### BRIEF
Your answer needs to include each line of the records in which the string "channel" can be found.

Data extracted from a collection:
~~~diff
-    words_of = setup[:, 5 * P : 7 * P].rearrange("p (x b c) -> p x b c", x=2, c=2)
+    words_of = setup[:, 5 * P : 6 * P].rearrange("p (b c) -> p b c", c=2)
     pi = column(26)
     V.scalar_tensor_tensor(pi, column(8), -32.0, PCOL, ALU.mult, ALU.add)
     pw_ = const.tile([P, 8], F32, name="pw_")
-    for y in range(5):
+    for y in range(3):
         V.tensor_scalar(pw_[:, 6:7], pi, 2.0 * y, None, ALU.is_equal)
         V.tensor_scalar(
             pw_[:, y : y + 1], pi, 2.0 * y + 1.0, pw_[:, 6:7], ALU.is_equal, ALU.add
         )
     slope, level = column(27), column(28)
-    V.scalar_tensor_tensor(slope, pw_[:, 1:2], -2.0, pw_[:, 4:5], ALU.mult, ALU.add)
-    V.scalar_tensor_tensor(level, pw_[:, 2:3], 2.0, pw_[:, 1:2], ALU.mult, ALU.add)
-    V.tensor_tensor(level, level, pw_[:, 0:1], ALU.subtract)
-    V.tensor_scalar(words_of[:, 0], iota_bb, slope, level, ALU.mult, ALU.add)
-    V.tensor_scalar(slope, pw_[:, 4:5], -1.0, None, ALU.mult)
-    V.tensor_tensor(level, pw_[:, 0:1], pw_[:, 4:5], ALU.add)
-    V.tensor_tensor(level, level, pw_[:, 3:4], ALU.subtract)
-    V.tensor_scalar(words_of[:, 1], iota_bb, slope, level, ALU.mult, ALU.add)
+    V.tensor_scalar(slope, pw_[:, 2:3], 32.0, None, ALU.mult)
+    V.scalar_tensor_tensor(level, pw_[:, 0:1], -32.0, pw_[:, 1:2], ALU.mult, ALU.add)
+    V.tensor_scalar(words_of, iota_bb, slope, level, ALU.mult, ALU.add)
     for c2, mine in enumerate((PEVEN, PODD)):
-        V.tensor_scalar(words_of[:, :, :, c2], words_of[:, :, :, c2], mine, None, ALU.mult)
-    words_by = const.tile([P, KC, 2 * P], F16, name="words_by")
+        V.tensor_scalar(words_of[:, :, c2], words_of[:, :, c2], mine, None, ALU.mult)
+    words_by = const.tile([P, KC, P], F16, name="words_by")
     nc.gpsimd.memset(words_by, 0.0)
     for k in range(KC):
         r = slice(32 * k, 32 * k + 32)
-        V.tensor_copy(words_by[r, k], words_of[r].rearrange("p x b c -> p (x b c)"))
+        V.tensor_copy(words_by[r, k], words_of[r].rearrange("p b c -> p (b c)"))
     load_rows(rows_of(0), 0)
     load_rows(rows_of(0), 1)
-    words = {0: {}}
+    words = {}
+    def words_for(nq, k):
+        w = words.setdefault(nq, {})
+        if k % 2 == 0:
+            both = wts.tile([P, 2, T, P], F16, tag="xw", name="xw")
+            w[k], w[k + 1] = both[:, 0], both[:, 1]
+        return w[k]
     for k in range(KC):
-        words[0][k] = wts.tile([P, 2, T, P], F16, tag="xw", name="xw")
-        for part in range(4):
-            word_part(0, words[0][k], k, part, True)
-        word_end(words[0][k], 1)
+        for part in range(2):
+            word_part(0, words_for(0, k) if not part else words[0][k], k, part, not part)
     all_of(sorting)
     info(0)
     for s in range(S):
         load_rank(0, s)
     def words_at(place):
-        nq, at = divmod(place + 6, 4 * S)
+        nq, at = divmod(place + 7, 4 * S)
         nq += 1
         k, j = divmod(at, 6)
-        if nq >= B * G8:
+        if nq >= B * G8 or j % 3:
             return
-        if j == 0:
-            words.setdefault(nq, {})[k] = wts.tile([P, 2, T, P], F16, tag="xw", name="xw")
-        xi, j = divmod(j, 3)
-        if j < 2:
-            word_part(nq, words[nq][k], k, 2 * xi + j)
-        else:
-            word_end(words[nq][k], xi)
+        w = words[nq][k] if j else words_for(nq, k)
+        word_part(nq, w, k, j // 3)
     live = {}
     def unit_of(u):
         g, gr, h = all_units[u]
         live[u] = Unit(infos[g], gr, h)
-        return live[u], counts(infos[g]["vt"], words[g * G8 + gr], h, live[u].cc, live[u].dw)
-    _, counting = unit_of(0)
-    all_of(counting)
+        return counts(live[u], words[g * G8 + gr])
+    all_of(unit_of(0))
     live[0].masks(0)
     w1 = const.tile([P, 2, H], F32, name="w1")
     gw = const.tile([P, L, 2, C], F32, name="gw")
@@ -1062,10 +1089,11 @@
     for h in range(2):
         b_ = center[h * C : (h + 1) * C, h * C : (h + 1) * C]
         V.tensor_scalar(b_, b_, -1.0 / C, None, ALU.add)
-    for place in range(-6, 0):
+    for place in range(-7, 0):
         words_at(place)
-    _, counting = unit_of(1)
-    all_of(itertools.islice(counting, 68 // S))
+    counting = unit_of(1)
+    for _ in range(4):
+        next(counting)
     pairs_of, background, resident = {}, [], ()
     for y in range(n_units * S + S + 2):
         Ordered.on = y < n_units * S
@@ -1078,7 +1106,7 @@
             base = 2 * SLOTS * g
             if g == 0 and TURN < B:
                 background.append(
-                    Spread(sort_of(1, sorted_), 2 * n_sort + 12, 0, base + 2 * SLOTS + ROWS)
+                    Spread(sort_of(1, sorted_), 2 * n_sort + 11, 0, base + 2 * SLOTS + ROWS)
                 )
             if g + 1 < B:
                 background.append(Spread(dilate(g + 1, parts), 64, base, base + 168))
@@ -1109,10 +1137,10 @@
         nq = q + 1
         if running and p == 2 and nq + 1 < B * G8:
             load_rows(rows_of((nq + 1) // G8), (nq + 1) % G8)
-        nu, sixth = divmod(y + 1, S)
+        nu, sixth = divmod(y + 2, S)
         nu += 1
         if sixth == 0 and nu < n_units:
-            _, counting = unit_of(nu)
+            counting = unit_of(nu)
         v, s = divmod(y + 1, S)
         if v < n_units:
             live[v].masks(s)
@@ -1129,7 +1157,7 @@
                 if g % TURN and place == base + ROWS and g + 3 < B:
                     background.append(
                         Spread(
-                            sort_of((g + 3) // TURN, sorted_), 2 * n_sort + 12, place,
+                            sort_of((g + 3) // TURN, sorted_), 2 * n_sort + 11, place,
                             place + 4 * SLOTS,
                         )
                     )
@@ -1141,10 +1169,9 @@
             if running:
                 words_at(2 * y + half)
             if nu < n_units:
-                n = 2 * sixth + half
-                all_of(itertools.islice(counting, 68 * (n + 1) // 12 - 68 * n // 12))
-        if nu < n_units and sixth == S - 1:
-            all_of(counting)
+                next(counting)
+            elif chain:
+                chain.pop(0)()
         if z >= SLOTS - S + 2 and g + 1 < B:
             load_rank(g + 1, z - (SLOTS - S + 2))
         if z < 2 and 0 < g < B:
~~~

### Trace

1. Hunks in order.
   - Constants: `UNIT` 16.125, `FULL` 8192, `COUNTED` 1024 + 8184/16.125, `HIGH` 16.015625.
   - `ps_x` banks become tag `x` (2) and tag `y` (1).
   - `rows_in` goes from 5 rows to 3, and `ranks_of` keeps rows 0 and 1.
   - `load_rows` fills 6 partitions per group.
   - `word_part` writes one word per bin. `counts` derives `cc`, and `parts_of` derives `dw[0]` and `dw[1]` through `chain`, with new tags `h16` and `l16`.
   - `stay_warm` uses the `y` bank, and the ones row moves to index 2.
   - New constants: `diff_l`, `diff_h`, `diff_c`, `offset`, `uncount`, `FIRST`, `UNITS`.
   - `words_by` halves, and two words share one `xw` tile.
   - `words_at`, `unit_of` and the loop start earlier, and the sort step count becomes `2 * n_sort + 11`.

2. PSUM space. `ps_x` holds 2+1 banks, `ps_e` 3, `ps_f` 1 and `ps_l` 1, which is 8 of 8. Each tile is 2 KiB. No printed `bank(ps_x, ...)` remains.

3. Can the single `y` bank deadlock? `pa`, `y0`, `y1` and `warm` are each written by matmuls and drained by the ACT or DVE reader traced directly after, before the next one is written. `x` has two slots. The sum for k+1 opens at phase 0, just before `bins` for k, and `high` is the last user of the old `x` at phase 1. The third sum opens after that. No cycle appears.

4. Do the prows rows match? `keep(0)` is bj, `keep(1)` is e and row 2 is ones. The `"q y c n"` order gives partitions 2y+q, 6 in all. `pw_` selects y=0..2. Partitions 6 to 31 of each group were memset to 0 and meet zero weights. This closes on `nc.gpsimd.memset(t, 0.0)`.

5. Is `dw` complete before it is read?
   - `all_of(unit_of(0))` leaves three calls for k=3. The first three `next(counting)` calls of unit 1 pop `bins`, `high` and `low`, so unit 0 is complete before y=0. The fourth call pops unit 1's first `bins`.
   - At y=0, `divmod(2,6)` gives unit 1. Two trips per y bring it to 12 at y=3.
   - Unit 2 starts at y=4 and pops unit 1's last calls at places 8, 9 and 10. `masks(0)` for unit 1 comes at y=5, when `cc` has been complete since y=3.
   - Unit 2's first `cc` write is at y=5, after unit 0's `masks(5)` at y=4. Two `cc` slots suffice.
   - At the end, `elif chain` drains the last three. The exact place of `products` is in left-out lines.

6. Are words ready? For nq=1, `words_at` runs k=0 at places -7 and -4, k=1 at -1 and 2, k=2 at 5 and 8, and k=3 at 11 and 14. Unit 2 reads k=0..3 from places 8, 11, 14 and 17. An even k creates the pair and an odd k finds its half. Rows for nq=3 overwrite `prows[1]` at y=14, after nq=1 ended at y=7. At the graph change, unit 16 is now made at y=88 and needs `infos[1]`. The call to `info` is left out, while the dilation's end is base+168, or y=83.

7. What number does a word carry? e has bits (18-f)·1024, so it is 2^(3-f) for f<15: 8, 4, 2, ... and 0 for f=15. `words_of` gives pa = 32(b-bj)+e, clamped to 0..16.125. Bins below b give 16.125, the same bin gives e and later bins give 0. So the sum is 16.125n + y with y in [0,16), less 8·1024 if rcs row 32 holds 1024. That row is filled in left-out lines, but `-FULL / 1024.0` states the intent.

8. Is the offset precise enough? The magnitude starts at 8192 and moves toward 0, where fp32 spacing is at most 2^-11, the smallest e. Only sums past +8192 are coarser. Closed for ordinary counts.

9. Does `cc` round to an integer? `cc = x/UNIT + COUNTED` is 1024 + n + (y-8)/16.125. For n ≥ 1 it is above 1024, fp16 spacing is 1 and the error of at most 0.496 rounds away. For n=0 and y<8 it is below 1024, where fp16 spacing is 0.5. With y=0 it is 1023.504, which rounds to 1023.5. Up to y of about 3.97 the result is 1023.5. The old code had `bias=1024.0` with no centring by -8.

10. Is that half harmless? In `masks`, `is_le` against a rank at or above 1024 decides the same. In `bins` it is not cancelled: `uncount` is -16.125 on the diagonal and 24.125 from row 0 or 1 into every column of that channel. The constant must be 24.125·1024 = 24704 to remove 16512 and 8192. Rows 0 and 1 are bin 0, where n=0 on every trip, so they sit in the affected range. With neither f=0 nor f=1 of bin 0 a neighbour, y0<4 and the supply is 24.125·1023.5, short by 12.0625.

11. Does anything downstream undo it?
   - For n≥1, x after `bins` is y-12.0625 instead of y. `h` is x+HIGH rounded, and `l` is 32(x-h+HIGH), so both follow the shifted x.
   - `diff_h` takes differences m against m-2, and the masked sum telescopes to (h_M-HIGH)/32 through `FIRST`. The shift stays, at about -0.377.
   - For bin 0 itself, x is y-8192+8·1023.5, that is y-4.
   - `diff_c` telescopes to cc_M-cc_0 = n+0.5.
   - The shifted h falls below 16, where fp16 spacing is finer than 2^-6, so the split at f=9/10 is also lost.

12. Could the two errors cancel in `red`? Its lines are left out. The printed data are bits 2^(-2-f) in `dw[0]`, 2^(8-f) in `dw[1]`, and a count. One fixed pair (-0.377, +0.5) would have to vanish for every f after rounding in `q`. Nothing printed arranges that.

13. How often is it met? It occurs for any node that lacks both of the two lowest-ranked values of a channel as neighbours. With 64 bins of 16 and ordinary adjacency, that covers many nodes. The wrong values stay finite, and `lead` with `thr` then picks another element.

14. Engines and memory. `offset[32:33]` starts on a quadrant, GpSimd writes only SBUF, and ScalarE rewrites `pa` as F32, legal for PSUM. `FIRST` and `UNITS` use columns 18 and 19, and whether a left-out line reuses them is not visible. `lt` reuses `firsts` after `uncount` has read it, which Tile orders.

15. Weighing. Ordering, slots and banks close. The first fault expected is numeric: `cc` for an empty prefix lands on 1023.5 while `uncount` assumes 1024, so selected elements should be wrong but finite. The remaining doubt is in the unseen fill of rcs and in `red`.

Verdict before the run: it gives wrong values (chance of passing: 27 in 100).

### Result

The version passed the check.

### SOLUTION
10. Is that half harmless? In `masks`, `is_le` against a rank at or above 1024 decides the same. In `bins` it is not cancelled: `uncount` is -16.125 on the diagonal and 24.125 from row 0 or 1 into every column of that channel. The constant must be 24.125·1024 = 24704 to remove 16512 and 8192. Rows 0 and 1 are bin 0, where n=0 on every trip, so they sit in the affected range. With neither f=0 nor f=1 of bin 0 a neighbour, y0<4 and the supply is 24.125·1023.5, short by 12.0625.
13. How often is it met? It occurs for any node that lacks both of the two lowest-ranked values of a channel as neighbours. With 64 bins of 16 and ordinary adjacency, that covers many nodes. The wrong values stay finite, and `lead` with `thr` then picks another element.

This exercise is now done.